- **WORK TO BE COMPLETED**: Please retype all of the following entries exactly.
··· EXERCISE DATA ···
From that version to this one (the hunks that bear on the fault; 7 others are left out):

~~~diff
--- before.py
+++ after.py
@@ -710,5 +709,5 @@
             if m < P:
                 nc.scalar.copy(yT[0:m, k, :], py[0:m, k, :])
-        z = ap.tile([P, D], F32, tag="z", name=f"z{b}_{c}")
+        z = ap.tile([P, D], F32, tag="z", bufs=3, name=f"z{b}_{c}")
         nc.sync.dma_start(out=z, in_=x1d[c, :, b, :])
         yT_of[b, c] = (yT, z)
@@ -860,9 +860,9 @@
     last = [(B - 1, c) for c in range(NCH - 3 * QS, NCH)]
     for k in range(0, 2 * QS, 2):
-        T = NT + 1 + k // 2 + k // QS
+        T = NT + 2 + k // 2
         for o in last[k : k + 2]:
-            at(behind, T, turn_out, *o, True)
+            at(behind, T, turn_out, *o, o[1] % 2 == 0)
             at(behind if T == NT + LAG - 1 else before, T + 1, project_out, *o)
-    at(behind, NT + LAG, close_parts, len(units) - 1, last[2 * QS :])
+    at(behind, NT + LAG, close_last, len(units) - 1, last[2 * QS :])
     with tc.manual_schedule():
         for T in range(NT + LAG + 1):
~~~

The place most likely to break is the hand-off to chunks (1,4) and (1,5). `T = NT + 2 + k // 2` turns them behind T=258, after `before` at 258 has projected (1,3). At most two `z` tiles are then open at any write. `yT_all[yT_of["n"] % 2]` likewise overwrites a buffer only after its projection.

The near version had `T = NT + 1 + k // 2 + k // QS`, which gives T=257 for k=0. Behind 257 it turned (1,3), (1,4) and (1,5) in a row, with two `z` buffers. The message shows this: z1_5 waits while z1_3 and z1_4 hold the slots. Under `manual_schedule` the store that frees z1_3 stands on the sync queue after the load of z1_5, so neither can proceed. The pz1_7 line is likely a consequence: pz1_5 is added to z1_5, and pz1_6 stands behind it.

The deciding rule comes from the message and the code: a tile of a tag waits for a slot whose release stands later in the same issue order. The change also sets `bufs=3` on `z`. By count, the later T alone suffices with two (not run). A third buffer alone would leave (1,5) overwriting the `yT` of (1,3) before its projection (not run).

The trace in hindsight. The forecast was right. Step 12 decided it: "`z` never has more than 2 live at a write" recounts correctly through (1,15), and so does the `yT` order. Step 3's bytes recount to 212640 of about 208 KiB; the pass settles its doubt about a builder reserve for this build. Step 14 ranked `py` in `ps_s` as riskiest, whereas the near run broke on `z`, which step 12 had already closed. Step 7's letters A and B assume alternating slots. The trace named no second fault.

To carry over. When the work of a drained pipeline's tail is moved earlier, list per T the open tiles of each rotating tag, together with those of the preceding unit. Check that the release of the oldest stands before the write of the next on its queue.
···
- **REPLY TO THE EXERCISE**:
From that version to this one (the hunks that bear on the fault; 7 others are left out):

~~~diff
--- before.py
+++ after.py
@@ -710,5 +709,5 @@
             if m < P:
                 nc.scalar.copy(yT[0:m, k, :], py[0:m, k, :])
-        z = ap.tile([P, D], F32, tag="z", name=f"z{b}_{c}")
+        z = ap.tile([P, D], F32, tag="z", bufs=3, name=f"z{b}_{c}")
         nc.sync.dma_start(out=z, in_=x1d[c, :, b, :])
         yT_of[b, c] = (yT, z)
@@ -860,9 +860,9 @@
     last = [(B - 1, c) for c in range(NCH - 3 * QS, NCH)]
     for k in range(0, 2 * QS, 2):
-        T = NT + 1 + k // 2 + k // QS
+        T = NT + 2 + k // 2
         for o in last[k : k + 2]:
-            at(behind, T, turn_out, *o, True)
+            at(behind, T, turn_out, *o, o[1] % 2 == 0)
             at(behind if T == NT + LAG - 1 else before, T + 1, project_out, *o)
-    at(behind, NT + LAG, close_parts, len(units) - 1, last[2 * QS :])
+    at(behind, NT + LAG, close_last, len(units) - 1, last[2 * QS :])
     with tc.manual_schedule():
         for T in range(NT + LAG + 1):
~~~

The place most likely to break is the hand-off to chunks (1,4) and (1,5). `T = NT + 2 + k // 2` turns them behind T=258, after `before` at 258 has projected (1,3). At most two `z` tiles are then open at any write. `yT_all[yT_of["n"] % 2]` likewise overwrites a buffer only after its projection.

The near version had `T = NT + 1 + k // 2 + k // QS`, which gives T=257 for k=0. Behind 257 it turned (1,3), (1,4) and (1,5) in a row, with two `z` buffers. The message shows this: z1_5 waits while z1_3 and z1_4 hold the slots. Under `manual_schedule` the store that frees z1_3 stands on the sync queue after the load of z1_5, so neither can proceed. The pz1_7 line is likely a consequence: pz1_5 is added to z1_5, and pz1_6 stands behind it.

The deciding rule comes from the message and the code: a tile of a tag waits for a slot whose release stands later in the same issue order. The change also sets `bufs=3` on `z`. By count, the later T alone suffices with two (not run). A third buffer alone would leave (1,5) overwriting the `yT` of (1,3) before its projection (not run).

The trace in hindsight. The forecast was right. Step 12 decided it: "`z` never has more than 2 live at a write" recounts correctly through (1,15), and so does the `yT` order. Step 3's bytes recount to 212640 of about 208 KiB; the pass settles its doubt about a builder reserve for this build. Step 14 ranked `py` in `ps_s` as riskiest, whereas the near run broke on `z`, which step 12 had already closed. Step 7's letters A and B assume alternating slots. The trace named no second fault.

To carry over. When the work of a drained pipeline's tail is moved earlier, list per T the open tiles of each rotating tag, together with those of the preceding unit. Check that the release of the oldest stands before the write of the next on its queue.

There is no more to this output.